• What is the difference between the Simple System Monitoring Application and SunMC?
  • SunMC mostly monitors hardware. It also allows you to manipulate the machine being monitored from the monitoring program. The Simple System Monitoring Application measures the load exerted by software on a particular machine. Also, you cannot manipulate the target machine from the Simple System Monitoring Application web page. You must log onto the target machine to make any changes.

  • Can I see what the Simple System Monitoring Application looks like without installing the software?

    Yes, simply go to http://canary.central/canary/cgi-bin/canary.cgi.

  • Can external customers use this tool? The plan is to get the Simple System Monitoring Application tool into the hands of external customers. Two methods of doing this are being discussed.

    (1) Make the Simple System Monitoring Application into a product. (2) Give the Simple System Monitoring Application away for free as part of the Open Solaris program. Which of these two methods we will pick is still under discussion.

  • I don't want to install any software on my target systems. can I still use the Simple System Monitoring Application ?

    Yes, there is an option to configure the software to run exclusively on the destination (web server) system. This approach has some performance and security concerns but will function adequately in scenarios where you are monitoring a small number of systems. The instructions on how to set this up will be detailed in the User's manual.

  • My CPU load is 100%. I killed all the runaway programs but the CPU load indicator is still red. Why?

    It takes a while for the Simple System Monitoring Application to cycle through it's update/processing cycle. You should see the indictor change within 5-10 minutes if your change fixed the problem. The graphs are on a somewhat longer cycle and can take up to 30 minutes to be redrawn with new data.

  • Is this just a tool for monitoring Sun Ray servers?

    The Simple System Monitoring Application was designed and "tuned" to solve that problem. However, you can use it to monitor the performance of any Solaris or Linux server. In fact, with some modification. the Simple System Monitoring Application could be run on HP-UX and AIX as well.

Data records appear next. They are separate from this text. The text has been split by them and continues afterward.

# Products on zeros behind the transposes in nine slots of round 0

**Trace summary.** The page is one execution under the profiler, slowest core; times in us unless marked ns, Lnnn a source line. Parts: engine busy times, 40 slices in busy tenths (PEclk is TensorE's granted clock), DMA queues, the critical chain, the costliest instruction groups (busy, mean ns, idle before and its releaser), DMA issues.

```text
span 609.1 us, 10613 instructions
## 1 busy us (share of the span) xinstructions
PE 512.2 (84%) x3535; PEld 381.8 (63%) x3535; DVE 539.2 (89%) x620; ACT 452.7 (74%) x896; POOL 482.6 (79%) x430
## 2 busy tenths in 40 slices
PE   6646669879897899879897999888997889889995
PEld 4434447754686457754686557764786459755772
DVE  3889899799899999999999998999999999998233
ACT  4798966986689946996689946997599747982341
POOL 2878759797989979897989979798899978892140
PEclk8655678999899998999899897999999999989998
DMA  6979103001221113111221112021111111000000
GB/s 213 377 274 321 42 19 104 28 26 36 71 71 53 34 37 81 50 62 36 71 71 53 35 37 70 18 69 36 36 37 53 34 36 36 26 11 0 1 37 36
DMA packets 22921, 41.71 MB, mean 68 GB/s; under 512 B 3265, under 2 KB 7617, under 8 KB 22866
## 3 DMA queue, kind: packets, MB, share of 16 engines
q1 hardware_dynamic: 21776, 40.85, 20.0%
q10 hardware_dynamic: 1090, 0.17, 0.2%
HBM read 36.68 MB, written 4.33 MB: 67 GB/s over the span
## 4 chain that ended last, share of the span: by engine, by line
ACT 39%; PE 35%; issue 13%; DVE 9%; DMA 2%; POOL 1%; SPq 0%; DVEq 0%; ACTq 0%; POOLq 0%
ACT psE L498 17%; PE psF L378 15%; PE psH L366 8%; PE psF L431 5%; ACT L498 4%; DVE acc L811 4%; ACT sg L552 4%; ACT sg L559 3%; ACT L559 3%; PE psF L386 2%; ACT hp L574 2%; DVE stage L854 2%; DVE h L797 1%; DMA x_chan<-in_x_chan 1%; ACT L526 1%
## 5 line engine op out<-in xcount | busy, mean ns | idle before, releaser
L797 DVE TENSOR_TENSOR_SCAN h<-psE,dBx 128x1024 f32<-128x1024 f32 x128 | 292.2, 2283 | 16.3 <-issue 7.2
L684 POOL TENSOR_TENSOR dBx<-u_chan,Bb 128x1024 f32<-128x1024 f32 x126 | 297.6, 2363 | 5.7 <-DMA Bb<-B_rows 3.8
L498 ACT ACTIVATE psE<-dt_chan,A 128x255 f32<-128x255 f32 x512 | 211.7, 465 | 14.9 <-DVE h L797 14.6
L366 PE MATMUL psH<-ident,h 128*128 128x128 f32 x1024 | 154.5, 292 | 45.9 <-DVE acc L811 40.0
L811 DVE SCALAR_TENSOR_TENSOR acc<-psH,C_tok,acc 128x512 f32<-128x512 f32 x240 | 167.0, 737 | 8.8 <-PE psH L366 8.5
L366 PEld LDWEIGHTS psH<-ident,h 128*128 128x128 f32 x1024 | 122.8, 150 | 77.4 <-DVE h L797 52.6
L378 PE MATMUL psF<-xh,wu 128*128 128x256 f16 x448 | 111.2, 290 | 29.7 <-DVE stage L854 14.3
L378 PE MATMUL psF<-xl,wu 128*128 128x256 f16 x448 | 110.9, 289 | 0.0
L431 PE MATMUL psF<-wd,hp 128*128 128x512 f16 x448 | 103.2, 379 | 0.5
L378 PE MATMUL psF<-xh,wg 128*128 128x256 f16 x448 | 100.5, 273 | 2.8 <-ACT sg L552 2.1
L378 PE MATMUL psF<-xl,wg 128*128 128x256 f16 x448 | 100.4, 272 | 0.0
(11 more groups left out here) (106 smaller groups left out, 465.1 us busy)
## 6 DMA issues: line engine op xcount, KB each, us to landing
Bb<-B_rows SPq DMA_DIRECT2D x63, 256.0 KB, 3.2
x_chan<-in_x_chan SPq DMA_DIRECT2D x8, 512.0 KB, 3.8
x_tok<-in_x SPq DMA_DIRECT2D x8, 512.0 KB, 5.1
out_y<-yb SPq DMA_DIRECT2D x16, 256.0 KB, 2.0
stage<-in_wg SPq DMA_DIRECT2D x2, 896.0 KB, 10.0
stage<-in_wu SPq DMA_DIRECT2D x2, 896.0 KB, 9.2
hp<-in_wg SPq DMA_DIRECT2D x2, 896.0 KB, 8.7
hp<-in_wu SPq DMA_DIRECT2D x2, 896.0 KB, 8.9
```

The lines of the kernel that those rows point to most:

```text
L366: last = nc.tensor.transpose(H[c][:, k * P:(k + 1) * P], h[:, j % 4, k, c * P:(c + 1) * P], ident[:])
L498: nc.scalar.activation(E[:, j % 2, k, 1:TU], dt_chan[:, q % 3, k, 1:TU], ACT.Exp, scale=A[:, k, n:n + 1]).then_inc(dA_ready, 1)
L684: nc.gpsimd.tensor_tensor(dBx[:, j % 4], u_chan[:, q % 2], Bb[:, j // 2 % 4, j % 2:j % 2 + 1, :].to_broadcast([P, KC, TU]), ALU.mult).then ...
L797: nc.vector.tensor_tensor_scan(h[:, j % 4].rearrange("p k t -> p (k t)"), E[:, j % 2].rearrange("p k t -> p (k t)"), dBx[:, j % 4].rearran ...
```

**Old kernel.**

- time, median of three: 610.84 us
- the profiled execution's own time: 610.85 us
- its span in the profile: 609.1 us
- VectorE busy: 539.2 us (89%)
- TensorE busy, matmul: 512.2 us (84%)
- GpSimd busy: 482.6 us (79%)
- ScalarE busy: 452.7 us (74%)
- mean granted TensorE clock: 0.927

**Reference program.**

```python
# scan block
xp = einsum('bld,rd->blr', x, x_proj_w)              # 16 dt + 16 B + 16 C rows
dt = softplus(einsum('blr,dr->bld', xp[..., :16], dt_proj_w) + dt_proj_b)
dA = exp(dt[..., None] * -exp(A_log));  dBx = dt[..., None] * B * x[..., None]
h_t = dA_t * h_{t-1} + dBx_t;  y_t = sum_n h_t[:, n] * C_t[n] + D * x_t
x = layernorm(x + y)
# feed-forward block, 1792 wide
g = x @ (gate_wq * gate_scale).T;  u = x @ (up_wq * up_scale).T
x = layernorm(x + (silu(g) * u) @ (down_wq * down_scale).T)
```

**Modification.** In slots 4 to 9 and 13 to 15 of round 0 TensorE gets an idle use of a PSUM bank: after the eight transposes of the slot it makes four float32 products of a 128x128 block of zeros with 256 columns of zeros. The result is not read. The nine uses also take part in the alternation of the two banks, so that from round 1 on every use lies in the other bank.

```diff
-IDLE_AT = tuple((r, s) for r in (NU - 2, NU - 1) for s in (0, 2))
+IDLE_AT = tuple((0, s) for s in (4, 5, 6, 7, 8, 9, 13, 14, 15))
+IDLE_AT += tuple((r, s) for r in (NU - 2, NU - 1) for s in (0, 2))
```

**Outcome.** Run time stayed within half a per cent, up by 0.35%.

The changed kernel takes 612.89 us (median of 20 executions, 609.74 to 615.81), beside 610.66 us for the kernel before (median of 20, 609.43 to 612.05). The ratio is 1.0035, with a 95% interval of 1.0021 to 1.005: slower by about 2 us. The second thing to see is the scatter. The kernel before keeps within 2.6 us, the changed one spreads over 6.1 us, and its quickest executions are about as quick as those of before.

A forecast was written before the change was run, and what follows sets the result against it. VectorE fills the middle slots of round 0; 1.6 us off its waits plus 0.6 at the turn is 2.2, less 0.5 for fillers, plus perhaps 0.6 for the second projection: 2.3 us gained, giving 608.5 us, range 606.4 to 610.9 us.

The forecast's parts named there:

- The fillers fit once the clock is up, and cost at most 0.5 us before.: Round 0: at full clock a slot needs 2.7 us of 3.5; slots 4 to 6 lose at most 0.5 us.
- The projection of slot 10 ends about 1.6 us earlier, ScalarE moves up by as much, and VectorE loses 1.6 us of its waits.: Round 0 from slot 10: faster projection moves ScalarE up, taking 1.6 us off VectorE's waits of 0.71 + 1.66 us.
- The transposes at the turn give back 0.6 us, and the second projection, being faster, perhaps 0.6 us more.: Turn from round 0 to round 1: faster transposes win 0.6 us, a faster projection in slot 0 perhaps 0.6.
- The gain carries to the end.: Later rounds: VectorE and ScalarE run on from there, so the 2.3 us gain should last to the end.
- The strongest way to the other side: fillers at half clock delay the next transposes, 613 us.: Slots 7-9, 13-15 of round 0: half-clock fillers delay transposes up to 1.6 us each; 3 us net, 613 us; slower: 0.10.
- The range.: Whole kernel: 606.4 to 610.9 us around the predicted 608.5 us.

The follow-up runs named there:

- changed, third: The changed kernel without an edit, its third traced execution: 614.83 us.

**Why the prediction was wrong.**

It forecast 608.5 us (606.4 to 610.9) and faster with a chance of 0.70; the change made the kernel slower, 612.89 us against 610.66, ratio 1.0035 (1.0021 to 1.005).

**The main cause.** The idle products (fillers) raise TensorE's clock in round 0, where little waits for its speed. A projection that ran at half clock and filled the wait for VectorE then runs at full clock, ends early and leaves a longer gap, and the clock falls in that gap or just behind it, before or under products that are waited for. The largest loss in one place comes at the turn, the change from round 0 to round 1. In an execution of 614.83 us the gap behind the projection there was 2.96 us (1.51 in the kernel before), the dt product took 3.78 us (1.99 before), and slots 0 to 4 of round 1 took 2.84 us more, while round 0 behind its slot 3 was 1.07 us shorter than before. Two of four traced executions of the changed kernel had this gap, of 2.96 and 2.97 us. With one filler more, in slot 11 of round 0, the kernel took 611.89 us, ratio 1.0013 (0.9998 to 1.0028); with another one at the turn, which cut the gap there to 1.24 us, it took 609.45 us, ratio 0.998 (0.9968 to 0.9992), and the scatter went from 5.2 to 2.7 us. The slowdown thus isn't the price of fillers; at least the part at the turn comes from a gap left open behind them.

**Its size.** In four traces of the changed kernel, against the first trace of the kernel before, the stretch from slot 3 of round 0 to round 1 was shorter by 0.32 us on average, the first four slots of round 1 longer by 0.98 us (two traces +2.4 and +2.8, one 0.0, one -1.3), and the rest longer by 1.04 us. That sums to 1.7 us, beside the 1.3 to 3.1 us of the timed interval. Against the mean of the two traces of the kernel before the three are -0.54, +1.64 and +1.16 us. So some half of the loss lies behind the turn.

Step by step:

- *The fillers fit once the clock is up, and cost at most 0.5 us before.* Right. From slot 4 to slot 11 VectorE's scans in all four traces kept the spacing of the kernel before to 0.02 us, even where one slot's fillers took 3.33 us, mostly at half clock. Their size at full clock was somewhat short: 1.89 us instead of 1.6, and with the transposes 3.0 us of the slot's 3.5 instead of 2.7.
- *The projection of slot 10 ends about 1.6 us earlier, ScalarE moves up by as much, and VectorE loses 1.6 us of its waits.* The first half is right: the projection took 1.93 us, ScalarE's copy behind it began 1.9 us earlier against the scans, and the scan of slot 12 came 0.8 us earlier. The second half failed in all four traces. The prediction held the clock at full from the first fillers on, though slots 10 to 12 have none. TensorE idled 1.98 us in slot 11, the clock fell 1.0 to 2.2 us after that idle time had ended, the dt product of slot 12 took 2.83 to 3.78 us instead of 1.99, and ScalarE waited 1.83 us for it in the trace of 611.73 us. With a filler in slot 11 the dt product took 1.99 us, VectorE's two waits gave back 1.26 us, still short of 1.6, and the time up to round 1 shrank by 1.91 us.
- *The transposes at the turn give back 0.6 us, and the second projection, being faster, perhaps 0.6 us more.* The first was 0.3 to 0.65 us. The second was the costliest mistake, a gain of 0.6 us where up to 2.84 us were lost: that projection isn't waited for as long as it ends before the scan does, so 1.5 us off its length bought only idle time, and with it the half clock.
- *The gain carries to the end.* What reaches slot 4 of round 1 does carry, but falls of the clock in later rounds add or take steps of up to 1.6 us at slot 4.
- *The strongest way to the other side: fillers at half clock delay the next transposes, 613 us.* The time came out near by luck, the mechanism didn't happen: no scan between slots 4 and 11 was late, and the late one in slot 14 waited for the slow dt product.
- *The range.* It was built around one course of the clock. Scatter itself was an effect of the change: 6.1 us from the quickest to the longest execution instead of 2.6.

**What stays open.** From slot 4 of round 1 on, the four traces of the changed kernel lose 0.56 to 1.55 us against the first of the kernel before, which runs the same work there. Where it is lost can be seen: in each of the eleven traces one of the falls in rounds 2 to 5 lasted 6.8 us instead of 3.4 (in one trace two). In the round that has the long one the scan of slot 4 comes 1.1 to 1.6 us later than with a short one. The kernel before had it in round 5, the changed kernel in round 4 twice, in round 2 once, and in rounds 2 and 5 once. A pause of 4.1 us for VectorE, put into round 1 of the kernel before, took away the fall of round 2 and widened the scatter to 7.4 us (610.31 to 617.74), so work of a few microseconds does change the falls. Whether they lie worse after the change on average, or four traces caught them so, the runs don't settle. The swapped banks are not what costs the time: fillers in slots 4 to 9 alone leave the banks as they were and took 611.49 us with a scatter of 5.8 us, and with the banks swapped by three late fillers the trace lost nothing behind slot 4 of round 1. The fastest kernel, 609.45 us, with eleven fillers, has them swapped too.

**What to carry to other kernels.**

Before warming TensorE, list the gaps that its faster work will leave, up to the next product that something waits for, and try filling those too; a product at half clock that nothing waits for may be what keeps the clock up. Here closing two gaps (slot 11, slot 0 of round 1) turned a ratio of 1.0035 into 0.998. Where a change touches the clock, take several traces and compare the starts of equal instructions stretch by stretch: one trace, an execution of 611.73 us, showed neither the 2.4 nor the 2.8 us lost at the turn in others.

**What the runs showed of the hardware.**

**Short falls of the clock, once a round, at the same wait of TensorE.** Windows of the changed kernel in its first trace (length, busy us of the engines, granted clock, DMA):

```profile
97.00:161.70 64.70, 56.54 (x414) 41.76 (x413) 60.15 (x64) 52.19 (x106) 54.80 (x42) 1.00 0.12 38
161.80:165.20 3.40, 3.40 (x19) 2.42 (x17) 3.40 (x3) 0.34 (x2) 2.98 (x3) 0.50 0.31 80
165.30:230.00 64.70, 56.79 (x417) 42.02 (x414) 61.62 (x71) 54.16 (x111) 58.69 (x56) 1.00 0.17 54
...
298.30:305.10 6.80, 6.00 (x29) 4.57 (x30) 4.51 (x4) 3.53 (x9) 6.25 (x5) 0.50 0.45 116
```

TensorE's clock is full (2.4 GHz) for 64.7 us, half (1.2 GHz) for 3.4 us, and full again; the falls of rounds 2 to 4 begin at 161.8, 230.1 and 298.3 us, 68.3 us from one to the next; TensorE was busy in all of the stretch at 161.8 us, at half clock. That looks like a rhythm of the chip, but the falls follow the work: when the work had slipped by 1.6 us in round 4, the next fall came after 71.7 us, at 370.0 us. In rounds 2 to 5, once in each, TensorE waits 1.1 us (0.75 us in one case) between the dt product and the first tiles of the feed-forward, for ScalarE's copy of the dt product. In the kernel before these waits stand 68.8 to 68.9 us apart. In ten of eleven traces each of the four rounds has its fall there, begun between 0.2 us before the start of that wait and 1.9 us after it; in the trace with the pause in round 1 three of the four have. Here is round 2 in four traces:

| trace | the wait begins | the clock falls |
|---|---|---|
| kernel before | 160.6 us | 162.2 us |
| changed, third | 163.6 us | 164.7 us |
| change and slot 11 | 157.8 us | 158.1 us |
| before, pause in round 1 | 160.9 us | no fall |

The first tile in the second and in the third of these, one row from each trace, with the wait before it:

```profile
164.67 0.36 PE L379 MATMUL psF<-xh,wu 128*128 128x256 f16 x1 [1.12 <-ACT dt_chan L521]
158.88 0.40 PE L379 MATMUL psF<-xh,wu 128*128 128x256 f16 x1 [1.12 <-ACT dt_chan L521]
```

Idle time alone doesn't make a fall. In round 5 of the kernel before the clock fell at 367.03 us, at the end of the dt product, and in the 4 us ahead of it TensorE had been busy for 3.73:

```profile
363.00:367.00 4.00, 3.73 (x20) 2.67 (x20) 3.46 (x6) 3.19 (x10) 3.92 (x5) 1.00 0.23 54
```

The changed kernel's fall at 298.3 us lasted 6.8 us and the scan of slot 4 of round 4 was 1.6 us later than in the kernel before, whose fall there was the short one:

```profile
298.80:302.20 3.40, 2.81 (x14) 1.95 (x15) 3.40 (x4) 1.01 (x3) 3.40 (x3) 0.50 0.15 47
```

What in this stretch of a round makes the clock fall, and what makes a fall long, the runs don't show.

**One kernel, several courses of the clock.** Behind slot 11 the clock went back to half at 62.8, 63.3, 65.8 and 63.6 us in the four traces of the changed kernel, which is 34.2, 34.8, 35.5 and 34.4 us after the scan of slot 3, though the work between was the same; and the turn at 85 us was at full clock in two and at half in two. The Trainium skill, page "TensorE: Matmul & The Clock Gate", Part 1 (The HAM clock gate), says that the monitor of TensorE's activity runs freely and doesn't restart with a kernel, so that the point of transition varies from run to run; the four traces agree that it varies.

  • How do I interpret the graphs?

    That topic will be covered in the User's manual.  As a general rule of thumb, compare the graphs of the "problem" system with that of a similar system that is functioning well.  The relevant graphs will be obvious.

  • What is the significance of the number of users logged onto multiple Sun Rays?

    Do to some software issues courrently being addressed you could log out of a Sun Ray, but not have all of your processes terminated. These left over processes many times are consuming CPU load. You, the user, are unaware that this is happening. The mutiple Sun Ray user report helps you to see how many servers you are currently logged into.

  • Why show the automounts?

    If you do not add the nobrowse option to the /etc/init.d/autofs file. You could be inadvertently mounting many directories that are not needed. These extra automounts can severely affect performance. An example is instead of seeing 100-200 /home directories mounted, you could see 44,000 if you are on a Sun campus

  • What is the "low hanging fruit" to go after first when using this tool?

    Go after runaway programs first.  Then, check to make sure that you are not inadvertently automounting many unnecessary directories.  Compare the graphs for a system  during the weekday and then over the weekend.  If CPU load and number of users doesn't drop to around zero, there are other issues top deal with. Look for abnormal network traffic on either the individual network cards or on the TCP stats graph.